Ultrastructure of the horseshoe bat's organ of corti. I. Scanning electron microscopy

Abstract

The organ of Corti of the echolocating horseshoe bat (Rhinolophus rouxi) was investigated with scanning electron microscopy in order to provide a comparison with non‐echolocating mammals. Throughout the cochlea of horseshoe bats, each outer hair cell (OHC) possesses three rows of stereocilia and there are no morphological distinctions among the different rows of OHCs. However, there are morphological differences between different regions along the cochlea. In the lower and upper basal turn, the receptor surfaces of OHCs are characterized by extremely wide W‐shaped stereocilia bundles and wingshaped cuticular plates. The cuticular plates of OHCs of the middle and outermost rows are arranged parallel to each other. Stereocilia length is only 0.8 μm and there is an exaggerated angle of inclination of the shortest row of stereocilia towards the next taller one. Stereocilia arrangements in the apex of the horseshoe bat's cochlea closely resembles those observed in the midbasal region of the rat cochlea. Inner hair cells (IHC) in the lower basal turn appear specialized. They possess only two rows of stereocilia and only 7–8 stereocilia per row.
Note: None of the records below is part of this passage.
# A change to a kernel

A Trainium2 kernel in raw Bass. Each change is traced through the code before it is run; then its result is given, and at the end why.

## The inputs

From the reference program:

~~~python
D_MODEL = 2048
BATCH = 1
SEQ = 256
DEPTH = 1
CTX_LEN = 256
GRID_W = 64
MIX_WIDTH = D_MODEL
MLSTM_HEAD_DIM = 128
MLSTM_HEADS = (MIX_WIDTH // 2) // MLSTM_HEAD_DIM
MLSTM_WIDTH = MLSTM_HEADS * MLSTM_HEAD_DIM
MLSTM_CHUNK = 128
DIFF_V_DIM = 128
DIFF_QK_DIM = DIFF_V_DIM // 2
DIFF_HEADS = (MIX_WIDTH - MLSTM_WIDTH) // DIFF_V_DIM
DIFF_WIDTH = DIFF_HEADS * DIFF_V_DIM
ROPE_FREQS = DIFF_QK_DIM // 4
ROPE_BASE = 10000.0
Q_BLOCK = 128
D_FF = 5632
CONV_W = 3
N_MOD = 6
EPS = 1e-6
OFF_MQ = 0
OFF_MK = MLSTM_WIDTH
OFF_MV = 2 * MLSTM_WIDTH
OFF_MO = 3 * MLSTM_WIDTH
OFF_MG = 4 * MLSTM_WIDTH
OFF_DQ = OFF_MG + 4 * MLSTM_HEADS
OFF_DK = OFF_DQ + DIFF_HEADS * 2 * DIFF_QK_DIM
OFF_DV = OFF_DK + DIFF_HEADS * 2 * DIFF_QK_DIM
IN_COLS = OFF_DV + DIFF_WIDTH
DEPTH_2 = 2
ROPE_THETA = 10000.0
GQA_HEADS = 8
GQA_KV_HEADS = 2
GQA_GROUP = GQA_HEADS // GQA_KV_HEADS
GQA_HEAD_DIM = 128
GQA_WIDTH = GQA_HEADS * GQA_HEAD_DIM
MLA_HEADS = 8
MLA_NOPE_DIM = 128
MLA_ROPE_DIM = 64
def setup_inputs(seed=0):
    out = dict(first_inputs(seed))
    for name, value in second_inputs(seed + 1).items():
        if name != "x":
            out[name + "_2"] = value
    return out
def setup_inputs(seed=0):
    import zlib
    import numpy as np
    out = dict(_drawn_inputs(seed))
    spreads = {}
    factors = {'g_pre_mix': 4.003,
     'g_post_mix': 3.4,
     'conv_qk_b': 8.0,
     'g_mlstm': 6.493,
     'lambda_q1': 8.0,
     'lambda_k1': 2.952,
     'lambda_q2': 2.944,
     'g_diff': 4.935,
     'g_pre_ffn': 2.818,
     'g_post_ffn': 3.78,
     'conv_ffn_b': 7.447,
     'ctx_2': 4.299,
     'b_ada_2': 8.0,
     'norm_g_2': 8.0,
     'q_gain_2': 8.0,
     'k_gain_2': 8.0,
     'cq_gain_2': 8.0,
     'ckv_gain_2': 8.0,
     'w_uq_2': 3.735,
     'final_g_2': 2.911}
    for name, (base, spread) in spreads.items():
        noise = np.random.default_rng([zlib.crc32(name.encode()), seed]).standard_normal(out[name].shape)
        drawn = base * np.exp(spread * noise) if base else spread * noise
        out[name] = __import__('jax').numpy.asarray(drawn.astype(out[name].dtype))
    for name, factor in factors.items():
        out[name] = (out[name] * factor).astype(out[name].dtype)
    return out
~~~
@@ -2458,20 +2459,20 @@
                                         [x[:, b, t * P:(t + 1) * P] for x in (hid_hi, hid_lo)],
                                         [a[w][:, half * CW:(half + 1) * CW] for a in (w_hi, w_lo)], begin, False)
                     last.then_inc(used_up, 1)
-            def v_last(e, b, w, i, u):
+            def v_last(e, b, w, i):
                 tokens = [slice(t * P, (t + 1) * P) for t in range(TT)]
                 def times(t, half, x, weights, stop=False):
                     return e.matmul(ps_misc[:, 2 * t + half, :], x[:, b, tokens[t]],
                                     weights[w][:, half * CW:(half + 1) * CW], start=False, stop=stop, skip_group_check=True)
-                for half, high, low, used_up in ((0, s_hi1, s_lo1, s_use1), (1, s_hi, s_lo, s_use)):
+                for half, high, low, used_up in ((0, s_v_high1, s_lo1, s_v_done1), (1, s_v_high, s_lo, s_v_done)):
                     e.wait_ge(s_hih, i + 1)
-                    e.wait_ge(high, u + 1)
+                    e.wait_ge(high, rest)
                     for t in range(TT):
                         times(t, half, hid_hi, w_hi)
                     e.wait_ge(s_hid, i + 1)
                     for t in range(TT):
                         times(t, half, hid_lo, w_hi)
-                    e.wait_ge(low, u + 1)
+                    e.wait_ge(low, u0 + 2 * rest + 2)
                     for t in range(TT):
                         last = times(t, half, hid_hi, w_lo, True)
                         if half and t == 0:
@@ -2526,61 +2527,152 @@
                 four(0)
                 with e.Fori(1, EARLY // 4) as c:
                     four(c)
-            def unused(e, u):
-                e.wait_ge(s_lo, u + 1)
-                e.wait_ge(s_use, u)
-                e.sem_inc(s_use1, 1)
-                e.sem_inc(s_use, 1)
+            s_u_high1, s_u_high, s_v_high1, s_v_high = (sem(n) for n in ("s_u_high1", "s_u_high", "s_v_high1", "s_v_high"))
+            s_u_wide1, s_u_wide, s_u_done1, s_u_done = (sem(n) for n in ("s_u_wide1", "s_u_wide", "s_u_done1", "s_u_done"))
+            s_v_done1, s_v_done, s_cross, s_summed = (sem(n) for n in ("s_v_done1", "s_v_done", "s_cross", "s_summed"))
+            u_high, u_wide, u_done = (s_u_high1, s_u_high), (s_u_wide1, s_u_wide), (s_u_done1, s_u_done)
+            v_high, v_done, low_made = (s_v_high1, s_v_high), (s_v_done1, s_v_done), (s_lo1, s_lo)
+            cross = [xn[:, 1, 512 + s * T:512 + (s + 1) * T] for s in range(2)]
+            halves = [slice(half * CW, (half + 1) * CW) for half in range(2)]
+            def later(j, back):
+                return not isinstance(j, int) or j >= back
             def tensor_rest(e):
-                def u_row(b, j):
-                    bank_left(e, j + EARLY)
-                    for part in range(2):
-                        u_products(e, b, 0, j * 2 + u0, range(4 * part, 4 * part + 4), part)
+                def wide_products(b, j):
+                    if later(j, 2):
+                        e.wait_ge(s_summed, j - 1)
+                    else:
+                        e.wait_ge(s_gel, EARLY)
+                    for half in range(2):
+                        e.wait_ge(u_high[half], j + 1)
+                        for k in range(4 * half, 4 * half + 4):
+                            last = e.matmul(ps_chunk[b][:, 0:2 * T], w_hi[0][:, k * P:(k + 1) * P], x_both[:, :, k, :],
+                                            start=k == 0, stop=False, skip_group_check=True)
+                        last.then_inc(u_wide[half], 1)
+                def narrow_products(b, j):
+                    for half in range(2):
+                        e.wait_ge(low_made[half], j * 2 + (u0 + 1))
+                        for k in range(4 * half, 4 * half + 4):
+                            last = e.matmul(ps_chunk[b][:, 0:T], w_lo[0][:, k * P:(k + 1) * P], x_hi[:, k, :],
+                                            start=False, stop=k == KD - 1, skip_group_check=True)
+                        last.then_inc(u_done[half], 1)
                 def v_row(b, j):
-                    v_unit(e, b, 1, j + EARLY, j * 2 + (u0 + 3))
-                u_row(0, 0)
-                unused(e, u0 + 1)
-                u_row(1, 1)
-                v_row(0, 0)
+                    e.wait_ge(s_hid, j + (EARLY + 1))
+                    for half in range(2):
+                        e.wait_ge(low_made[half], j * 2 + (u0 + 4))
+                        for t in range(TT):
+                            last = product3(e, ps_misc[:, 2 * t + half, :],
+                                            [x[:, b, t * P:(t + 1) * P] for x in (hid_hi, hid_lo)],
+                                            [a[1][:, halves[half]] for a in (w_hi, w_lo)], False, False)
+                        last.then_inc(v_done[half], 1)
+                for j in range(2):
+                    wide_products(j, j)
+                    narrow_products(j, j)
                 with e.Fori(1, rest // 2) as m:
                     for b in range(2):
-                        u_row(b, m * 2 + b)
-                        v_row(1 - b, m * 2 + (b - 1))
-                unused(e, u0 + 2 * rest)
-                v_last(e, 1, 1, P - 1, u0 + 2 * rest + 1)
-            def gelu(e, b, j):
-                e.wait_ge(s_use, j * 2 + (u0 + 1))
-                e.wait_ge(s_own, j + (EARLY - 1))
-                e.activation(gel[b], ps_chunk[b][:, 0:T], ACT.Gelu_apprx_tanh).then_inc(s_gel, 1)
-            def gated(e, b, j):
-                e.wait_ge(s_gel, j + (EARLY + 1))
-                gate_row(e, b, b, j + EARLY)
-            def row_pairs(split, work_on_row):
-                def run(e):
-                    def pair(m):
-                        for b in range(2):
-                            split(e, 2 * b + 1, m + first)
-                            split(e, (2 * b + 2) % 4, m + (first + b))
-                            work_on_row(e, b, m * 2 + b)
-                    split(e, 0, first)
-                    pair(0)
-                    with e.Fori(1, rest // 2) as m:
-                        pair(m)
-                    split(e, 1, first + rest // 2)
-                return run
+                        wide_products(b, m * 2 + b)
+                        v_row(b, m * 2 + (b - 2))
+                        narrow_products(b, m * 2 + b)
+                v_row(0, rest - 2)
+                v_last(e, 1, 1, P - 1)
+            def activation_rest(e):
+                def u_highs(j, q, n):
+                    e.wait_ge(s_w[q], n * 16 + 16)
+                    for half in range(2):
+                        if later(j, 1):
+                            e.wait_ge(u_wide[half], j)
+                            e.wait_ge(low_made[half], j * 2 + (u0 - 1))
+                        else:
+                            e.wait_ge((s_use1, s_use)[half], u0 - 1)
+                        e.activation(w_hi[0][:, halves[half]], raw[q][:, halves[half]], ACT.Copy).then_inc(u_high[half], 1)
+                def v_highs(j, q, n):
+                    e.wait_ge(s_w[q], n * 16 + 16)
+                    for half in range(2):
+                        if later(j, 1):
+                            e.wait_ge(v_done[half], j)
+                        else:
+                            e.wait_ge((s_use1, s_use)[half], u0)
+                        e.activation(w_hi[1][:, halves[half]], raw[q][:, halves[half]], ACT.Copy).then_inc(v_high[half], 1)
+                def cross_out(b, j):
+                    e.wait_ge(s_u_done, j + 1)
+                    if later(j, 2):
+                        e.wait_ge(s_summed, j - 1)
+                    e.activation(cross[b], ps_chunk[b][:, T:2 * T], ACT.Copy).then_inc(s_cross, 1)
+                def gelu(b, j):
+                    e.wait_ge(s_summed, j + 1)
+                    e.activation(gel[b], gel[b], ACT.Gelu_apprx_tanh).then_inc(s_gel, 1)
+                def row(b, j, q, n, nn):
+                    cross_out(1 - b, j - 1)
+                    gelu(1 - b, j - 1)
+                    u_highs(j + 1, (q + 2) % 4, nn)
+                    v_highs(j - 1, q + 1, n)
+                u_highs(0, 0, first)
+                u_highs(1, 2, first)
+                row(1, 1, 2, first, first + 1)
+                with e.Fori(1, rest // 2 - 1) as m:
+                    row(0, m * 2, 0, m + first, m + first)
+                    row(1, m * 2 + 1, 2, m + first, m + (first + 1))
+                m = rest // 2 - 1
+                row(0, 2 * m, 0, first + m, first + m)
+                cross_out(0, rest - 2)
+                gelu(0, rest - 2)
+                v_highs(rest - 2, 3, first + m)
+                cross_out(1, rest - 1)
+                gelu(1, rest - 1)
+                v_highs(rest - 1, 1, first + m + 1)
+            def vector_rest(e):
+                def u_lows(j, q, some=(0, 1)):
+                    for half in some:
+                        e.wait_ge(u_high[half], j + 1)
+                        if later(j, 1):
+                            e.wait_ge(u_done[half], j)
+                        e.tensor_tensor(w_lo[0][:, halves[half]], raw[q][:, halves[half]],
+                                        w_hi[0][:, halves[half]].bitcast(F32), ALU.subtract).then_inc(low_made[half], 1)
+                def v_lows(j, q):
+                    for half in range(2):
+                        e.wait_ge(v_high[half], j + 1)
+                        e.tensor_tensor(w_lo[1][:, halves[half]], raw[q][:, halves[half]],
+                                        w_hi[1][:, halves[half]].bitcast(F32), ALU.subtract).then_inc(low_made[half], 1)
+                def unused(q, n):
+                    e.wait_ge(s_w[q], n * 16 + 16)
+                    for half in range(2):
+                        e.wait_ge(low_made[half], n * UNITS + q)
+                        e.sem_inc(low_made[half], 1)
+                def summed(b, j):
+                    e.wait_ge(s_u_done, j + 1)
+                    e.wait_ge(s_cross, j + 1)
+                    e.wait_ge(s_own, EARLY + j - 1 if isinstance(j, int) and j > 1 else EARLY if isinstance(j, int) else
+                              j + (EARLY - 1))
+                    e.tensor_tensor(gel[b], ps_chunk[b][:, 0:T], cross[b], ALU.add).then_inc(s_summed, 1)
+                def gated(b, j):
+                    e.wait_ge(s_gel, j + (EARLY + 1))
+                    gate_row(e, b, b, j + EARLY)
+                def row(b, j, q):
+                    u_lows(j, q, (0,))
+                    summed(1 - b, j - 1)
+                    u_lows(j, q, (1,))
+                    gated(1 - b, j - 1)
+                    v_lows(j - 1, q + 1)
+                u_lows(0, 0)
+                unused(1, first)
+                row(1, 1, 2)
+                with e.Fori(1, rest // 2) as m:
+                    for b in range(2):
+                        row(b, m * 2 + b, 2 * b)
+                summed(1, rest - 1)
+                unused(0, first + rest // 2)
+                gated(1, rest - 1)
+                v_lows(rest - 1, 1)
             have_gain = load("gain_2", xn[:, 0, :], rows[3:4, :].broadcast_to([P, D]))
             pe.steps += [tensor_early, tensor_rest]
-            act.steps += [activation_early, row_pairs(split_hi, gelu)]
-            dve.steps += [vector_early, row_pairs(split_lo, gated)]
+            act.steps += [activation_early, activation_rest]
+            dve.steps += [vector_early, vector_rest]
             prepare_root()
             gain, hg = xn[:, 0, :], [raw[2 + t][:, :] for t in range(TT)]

Their cuticular plates are small and oval and widely separated from one another in the longitudinal direction. IHCs at all other locations possess three and up to four rows of stereocilia and 17–20 stereocilia per row. Their cuticular plates are elongated and closely spaced. The transition from specialized to typical mammalian morphology occurs abruptly (over a distance of about 100–150 μm) at the border between the lower and the upper basal turn. This transition is not accompanied by a change in OHC morphology. In the subsurface of the tectorial membrane, throughout the cochlea, there are distinct imprints of the tallest row of stereocilia of all three rows of OHCs and of the IHCs. Data are discussed in relation to specialized aspects of the cochlear frequency map in horseshoe bats and as possible micromechanical adaptations to ultra‐high frequency hearing.